Маслобойка, подскакав к Эльфвине, встала.
При свете костра Джинкс увидел, что ведьма еще молода, не такая бородавчатая и косматая, как Дама Гламмер. Хотя ухмылка, с которой она смотрела на Эльфвину, была совсем как у Дамы.
– Это что же у нас тут такое? – осведомилась молодая ведьма, глядя на Эльфвину сверху вниз. – Мы, значит, ведьм не боимся?
– Нет. Я ведьм не боюсь, – ответила Эльфвина.
– Вот как? Ну, тогда ты не самая умненькая девочка в Урвальде, верно?
– Нет, неверно, – вызывающе заявила Эльфвина.
– Неверно? А чья же ты, не-самая-умненькая, будешь?
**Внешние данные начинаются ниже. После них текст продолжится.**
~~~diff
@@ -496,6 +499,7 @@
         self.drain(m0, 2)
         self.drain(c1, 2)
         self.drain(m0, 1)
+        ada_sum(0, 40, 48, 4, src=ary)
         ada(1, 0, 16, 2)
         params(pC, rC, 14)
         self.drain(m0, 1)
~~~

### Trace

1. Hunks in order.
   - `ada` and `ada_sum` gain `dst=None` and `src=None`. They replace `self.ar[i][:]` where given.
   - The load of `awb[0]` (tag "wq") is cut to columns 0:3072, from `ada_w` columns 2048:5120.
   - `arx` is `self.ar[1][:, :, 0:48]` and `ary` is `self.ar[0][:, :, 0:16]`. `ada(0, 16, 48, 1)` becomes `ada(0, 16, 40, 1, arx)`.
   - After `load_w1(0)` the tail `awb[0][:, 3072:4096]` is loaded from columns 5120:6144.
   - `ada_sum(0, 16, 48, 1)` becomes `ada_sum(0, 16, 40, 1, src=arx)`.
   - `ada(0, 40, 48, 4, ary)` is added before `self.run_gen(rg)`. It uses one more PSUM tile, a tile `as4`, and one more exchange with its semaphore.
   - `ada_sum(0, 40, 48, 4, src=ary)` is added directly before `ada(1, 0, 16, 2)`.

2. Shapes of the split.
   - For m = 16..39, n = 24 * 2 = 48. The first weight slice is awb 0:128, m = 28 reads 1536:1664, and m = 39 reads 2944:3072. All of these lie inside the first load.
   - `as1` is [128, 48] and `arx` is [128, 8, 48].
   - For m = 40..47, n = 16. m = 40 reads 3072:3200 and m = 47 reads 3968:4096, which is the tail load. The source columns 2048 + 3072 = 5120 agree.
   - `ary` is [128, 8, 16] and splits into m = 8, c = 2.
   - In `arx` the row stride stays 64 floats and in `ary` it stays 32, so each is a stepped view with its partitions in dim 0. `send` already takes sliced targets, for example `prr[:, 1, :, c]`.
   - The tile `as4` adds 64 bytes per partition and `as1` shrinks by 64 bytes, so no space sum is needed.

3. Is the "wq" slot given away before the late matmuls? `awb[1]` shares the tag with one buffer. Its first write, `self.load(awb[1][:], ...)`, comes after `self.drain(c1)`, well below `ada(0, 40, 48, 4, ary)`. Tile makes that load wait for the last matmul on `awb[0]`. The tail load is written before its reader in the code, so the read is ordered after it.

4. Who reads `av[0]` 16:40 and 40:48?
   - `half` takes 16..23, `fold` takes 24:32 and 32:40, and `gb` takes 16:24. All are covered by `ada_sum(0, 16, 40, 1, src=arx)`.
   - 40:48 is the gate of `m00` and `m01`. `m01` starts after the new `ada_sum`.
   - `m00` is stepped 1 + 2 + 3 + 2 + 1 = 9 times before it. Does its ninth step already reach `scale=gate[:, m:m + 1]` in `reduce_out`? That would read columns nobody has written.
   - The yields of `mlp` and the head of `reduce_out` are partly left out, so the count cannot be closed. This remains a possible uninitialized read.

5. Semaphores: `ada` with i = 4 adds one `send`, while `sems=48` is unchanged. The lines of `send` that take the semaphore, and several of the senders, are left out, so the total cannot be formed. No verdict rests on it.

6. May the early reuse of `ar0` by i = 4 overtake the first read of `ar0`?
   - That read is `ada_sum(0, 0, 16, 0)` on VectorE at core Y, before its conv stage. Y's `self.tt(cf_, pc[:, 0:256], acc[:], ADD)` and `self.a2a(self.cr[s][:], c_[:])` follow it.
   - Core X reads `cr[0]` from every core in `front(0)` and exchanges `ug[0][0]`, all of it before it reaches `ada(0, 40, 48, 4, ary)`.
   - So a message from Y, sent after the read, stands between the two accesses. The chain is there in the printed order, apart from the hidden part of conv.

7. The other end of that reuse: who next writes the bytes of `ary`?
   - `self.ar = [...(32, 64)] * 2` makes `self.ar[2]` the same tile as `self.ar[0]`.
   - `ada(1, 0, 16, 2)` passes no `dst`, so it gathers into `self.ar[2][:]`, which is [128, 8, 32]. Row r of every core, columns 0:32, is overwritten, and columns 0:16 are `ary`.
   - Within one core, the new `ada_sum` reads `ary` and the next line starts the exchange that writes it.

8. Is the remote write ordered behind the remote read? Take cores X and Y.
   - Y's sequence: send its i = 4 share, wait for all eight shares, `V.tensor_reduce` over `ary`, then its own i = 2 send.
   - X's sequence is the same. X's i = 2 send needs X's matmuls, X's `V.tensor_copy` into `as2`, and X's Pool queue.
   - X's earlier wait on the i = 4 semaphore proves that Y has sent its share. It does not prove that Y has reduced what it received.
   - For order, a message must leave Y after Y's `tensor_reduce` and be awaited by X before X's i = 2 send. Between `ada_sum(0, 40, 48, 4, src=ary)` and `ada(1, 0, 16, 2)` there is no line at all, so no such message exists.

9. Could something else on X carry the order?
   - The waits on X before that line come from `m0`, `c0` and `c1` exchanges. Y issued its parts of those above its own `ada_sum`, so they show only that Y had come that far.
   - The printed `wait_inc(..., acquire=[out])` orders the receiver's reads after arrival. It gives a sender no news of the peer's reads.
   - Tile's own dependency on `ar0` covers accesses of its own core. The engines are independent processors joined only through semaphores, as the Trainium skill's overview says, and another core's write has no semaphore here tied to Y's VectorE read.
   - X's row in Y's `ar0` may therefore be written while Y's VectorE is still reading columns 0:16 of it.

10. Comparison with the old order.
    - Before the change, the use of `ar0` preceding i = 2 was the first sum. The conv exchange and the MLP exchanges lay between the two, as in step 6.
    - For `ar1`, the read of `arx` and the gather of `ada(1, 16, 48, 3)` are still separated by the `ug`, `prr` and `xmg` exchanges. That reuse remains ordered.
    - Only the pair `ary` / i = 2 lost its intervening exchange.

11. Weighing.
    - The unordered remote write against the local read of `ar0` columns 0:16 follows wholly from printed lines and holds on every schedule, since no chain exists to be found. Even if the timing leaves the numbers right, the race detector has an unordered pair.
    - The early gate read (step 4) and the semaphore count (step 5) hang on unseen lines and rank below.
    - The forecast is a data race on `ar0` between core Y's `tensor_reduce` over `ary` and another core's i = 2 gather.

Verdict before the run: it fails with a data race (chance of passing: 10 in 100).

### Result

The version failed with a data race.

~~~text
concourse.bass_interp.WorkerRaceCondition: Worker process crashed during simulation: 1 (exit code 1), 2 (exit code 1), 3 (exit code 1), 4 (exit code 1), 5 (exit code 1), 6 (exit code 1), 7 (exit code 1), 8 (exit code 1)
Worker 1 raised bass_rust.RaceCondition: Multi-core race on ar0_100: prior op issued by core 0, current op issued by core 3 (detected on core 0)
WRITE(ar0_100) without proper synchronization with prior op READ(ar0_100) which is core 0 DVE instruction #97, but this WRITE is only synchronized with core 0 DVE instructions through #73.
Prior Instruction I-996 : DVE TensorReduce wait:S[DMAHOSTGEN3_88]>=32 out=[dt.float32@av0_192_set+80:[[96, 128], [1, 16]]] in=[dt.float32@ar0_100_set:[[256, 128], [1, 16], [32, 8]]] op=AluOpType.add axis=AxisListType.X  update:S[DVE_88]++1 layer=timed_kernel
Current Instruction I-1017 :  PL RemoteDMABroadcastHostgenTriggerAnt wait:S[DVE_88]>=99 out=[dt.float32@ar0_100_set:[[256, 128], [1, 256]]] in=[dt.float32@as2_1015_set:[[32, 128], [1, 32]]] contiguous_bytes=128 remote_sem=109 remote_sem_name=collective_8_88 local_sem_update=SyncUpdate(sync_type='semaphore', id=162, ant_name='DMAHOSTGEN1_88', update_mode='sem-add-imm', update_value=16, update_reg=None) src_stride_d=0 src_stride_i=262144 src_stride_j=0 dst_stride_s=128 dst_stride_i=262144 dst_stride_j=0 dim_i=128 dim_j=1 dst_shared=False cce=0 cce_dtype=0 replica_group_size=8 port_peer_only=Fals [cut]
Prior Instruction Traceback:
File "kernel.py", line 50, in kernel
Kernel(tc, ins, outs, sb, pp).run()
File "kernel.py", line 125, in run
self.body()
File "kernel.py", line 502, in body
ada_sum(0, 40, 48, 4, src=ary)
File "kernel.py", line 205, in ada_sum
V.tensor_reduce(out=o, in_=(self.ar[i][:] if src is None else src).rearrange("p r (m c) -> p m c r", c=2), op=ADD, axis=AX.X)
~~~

– Я дочь Берги с Калликомской прогалины.
– А-а-а, ведьмино отродье!
– Она не ведьма. Она покончила с этим.
– И куда ты направляешься?
– Бабушку повидать.
Почему-то ведьму это привело в восторг:
– Да ну? Вот она довольна-то будет! Дама Гламмер уж несколько месяцев как дитятинкой не угощалась.
– Дама Гламмер – твоя бабушка? – изумился Джинкс.
– Да. И я уже слишком большая, чтобы пугаться таких историй, – сказала Эльфвина ведьме.
– Тем хуже для тебя. А что твои дружки-приятели? Тоже Даму Гламмер повидать собираются?
– Они не сказали мне, куда идут.
– Ну ладно, если хочешь найти Даму Гламмер, топай три дня вон в ту сторону, – и ведьма указала на запад.
– Спасибо, – сказала Эльфвина.
– И я бы на твоем месте не останавливалась так близко к Дороге троллей, – продолжала ведьма. – Сколько бы дружков-приятелей меня ни охраняло.
Она перевела взгляд на Джинкса с Ривеном и ухмыльнулась. Джинкс ответил ей гневным взглядом. Ухмылка ведьмы сменилась хихиканьем.
– Сроду не видела троицы столь беспомощных утяточек, пытающихся пробиться через Урвальд! У меня даже не хватает духу заклятие на вас наложить. Да на вас, чую я, и так уж лежит на три заклятия больше, чем требуется. Так вы еще и к Даме Гламмер собрались, ха! Совсем как мыши, лезущие в кошачью корзинку.
– Она моя бабушка, – сказала Эльфвина.
– Ну, тут уж ничего не попишешь, родню не выбирают. А как это ты обзавелась таким нехорошим заклятием, дорогуша?
– Злая фея пришла на мои крестины и наложила его, – ответила Эльфвина.
Ведьма ликующе крякнула.
– Злая фея? Нет, правда? Злая фея?
– Да, – подтвердила Эльфвина.
Ведьма невесть почему решила, что это невероятно смешно. Расхохоталась так, что едва не опрокинула маслобойку. А после оттолкнулась палкой от земли, и маслобойка поскакала прочь по тропе.